Afrique du Sud : 8 milliards USD pour accélérer le haut débit
En Afrique du Sud, le gouvernement a dévoilé une stratégie de 8 milliards de dollars pour élargir l’accès au haut débit et réduire les fortes disparités de connexion entre zones urbaines et rurales. Le plan, présenté fin mars, vise à améliorer la couverture Internet, moderniser les infrastructures numériques et soutenir l’inclusion de millions de foyers, d’écoles, d’entreprises et de services publics.
Cette initiative intervient dans un pays qui reste l’un des marchés télécoms les plus avancés du continent, mais où le coût des services et l’inégale qualité des réseaux continuent de freiner l’économie numérique. A l’échelle africaine, l’enjeu dépasse le seul cadre national : il s’inscrit dans les priorités de transformation digitale soutenues par l’Union africaine, la Banque africaine de développement et plusieurs communautés économiques régionales, qui considèrent la connectivité comme un levier de croissance, d’emploi et d’accès aux services essentiels.
Une stratégie de haut débit pensée pour combler la fracture numérique
Le programme sud-africain repose sur des investissements massifs dans les réseaux fixes et mobiles, avec une attention particulière portée aux territoires mal desservis. L’objectif est de renforcer la couverture, d’améliorer la qualité de service et de faciliter l’accès des ménages modestes à une connexion plus fiable. Les autorités veulent aussi créer un cadre favorable à une meilleure coordination entre l’État, les collectivités et les opérateurs, afin d’accélérer le déploiement des infrastructures.

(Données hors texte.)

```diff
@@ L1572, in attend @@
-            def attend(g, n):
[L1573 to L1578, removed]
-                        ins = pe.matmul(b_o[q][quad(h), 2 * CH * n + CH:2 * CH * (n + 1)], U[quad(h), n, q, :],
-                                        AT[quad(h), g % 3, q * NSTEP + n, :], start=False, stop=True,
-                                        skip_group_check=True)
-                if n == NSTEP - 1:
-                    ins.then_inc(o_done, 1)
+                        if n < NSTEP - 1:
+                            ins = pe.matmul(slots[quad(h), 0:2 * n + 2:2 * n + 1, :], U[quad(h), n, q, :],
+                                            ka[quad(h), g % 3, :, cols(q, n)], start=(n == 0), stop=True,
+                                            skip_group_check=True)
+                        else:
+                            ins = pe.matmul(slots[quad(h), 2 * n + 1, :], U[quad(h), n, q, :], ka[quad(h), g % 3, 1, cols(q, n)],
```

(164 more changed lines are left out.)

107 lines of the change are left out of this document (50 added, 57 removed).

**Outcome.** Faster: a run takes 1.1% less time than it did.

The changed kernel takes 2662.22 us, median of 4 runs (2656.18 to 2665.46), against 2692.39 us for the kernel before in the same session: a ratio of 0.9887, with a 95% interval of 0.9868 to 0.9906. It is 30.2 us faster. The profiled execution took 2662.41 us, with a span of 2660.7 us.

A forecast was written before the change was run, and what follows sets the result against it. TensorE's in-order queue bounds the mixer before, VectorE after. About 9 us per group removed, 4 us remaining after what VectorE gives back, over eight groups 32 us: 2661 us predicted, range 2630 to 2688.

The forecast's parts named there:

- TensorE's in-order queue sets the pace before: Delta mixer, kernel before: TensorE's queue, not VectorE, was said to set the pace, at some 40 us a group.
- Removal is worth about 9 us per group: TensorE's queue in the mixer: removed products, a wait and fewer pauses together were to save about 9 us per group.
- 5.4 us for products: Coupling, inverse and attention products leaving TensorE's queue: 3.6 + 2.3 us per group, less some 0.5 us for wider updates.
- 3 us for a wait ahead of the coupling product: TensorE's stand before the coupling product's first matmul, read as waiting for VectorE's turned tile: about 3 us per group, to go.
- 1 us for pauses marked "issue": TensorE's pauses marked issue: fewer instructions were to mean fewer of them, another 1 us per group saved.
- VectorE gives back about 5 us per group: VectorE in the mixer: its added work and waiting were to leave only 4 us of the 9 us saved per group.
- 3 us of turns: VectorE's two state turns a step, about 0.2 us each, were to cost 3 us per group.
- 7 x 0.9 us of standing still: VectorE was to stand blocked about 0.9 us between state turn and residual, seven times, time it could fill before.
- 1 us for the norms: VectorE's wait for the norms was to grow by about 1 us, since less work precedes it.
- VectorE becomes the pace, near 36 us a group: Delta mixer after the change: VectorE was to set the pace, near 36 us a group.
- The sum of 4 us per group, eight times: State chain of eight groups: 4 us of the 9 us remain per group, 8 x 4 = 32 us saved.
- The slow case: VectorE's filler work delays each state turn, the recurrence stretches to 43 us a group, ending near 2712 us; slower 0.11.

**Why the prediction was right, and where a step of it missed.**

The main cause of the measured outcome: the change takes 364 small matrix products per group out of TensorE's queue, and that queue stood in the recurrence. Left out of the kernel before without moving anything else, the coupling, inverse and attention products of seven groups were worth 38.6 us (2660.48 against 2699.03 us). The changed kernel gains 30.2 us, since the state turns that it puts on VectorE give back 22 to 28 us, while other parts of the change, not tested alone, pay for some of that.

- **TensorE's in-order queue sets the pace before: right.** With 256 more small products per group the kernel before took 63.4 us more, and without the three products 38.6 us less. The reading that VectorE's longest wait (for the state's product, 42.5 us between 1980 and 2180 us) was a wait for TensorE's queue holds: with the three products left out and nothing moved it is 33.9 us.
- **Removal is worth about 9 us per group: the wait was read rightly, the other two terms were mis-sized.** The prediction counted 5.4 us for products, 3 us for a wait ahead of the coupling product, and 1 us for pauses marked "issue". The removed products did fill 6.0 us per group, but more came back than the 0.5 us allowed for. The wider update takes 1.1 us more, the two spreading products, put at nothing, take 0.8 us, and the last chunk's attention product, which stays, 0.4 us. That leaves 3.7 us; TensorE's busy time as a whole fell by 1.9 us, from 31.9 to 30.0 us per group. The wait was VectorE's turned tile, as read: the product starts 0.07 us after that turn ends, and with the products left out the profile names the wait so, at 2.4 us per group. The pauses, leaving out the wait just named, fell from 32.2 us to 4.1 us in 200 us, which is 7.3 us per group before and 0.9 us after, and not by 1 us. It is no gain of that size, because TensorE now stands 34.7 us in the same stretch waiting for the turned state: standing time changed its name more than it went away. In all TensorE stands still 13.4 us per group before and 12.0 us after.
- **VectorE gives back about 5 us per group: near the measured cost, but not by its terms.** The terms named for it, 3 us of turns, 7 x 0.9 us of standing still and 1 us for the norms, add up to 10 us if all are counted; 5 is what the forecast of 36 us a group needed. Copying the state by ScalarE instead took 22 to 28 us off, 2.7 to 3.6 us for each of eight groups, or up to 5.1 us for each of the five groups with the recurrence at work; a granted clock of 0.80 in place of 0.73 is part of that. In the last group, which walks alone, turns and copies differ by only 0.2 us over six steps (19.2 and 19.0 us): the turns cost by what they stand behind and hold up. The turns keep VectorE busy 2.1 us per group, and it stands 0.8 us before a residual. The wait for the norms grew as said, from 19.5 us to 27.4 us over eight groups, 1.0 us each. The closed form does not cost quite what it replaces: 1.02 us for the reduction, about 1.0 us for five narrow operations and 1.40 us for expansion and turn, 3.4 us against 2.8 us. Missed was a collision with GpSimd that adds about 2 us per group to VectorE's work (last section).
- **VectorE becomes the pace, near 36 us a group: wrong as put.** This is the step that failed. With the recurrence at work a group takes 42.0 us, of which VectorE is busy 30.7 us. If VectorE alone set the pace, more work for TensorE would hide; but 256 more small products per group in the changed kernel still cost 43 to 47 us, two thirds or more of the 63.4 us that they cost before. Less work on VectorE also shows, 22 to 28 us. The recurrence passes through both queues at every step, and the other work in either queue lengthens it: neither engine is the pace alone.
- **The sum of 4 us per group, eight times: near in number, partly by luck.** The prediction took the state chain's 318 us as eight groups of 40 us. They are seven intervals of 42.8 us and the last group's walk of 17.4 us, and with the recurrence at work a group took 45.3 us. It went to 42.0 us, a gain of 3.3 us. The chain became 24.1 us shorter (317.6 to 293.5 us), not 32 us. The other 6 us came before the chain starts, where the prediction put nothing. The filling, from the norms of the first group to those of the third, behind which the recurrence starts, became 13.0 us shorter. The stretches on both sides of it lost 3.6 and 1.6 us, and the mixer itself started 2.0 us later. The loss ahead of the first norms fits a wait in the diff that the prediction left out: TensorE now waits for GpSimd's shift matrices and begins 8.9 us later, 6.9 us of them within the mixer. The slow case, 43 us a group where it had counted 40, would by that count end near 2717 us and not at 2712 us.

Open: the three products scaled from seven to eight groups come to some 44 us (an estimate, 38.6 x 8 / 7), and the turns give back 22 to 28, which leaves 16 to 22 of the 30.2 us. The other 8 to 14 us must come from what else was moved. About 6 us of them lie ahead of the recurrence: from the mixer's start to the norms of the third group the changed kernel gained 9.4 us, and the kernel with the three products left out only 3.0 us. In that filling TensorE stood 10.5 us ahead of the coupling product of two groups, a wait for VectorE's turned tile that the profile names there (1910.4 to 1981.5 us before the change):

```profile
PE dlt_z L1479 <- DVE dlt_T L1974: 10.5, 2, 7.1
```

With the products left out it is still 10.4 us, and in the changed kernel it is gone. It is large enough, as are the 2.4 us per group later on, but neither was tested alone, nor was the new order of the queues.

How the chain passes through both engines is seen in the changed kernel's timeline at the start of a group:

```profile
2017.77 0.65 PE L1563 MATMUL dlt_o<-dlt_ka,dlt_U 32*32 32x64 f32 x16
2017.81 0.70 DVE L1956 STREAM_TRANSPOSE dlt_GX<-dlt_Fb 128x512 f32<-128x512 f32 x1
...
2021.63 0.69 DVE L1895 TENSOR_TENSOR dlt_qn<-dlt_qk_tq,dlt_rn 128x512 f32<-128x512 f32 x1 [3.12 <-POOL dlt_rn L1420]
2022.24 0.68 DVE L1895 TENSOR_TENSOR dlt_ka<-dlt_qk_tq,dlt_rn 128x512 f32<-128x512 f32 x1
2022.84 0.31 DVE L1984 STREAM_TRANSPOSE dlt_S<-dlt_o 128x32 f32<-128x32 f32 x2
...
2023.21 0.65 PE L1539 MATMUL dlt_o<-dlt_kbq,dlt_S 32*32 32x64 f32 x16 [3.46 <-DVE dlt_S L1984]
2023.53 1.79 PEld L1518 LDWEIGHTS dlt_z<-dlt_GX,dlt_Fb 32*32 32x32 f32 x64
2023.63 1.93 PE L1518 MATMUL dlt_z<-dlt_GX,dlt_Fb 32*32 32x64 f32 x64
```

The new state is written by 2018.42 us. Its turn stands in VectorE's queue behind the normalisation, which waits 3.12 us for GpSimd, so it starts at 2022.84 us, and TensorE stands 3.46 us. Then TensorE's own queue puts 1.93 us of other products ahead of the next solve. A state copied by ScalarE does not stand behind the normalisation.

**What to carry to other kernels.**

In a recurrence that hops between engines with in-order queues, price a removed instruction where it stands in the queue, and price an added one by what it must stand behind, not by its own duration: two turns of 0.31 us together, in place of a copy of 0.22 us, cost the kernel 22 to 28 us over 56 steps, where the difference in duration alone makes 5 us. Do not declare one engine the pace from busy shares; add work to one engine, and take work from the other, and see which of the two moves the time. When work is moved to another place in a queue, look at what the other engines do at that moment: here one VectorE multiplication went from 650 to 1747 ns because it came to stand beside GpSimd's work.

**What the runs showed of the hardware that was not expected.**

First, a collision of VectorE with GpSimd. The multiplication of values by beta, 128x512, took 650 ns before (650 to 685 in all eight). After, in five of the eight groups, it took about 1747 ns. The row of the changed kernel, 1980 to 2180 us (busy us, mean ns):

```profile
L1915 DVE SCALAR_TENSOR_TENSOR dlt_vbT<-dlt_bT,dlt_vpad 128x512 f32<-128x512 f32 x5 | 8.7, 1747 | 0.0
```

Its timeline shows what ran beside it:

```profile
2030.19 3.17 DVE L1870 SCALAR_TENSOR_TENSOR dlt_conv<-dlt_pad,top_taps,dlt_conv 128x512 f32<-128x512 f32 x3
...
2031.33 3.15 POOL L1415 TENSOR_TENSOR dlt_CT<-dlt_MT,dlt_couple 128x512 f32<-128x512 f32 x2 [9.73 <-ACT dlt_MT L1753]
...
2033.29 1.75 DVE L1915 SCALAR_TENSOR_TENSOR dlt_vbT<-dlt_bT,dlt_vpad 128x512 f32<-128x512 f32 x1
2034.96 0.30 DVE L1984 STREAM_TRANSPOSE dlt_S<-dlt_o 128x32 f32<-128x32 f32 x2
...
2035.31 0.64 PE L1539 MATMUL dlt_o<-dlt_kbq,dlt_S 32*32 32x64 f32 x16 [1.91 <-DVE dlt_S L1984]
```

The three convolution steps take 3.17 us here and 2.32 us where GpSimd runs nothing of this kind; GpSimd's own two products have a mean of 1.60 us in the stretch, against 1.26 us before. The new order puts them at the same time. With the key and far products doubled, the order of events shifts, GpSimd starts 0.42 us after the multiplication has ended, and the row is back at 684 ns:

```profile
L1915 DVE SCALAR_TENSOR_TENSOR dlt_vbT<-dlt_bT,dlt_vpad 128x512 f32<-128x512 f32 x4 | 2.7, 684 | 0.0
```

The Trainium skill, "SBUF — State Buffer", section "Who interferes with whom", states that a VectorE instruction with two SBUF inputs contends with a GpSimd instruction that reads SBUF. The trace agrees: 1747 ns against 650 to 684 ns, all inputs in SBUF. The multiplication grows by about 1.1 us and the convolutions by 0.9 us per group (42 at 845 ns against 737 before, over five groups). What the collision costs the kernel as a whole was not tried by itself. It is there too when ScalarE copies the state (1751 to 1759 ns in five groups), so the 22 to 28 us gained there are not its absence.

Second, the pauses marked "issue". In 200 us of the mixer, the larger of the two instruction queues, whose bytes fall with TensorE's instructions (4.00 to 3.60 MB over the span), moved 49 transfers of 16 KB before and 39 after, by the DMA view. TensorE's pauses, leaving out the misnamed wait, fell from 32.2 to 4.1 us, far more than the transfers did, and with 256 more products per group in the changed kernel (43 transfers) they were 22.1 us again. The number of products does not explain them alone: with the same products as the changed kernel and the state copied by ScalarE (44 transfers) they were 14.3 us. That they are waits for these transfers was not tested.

Le montant annoncé, soit 8 milliards de dollars, représente près de 150 milliards de rands sud-africains au taux de change courant. Cet effort financier reflète l’importance stratégique du numérique dans la première économie industrialisée du continent. En Afrique du Sud, la connectivité est devenue un enjeu transversal : elle conditionne l’accès à l’éducation en ligne, aux services administratifs, à la santé numérique, au commerce électronique et à l’activité des petites entreprises. Dans un contexte de chômage élevé et de croissance modérée, l’amélioration du réseau est aussi présentée comme un moyen de stimuler l’investissement et la productivité.
Lire aussi : Afrique du Sud : le DBRP du sucre au cœur d’un bras de fer entre producteurs et industriels
Le pays dispose déjà d’une base télécom relativement développée comparée à plusieurs autres marchés africains, mais les écarts restent marqués entre centres économiques et zones périphériques. La question du prix des données mobiles, longtemps critiquée par les consommateurs, demeure également centrale. En renforçant le haut débit, Pretoria cherche donc à répondre à un double impératif : soutenir la compétitivité nationale et réduire l’exclusion numérique. Cette orientation rejoint une dynamique observée ailleurs sur le continent, où plusieurs Etats misent sur la fibre, la 4G, la 5G et les réseaux communautaires pour connecter davantage de populations. À terme, la réussite de cette stratégie dépendra de la capacité à mobiliser effectivement les financements, à coordonner les acteurs publics et privés et à transformer l’investissement en accès concret, abordable et durable pour les usagers.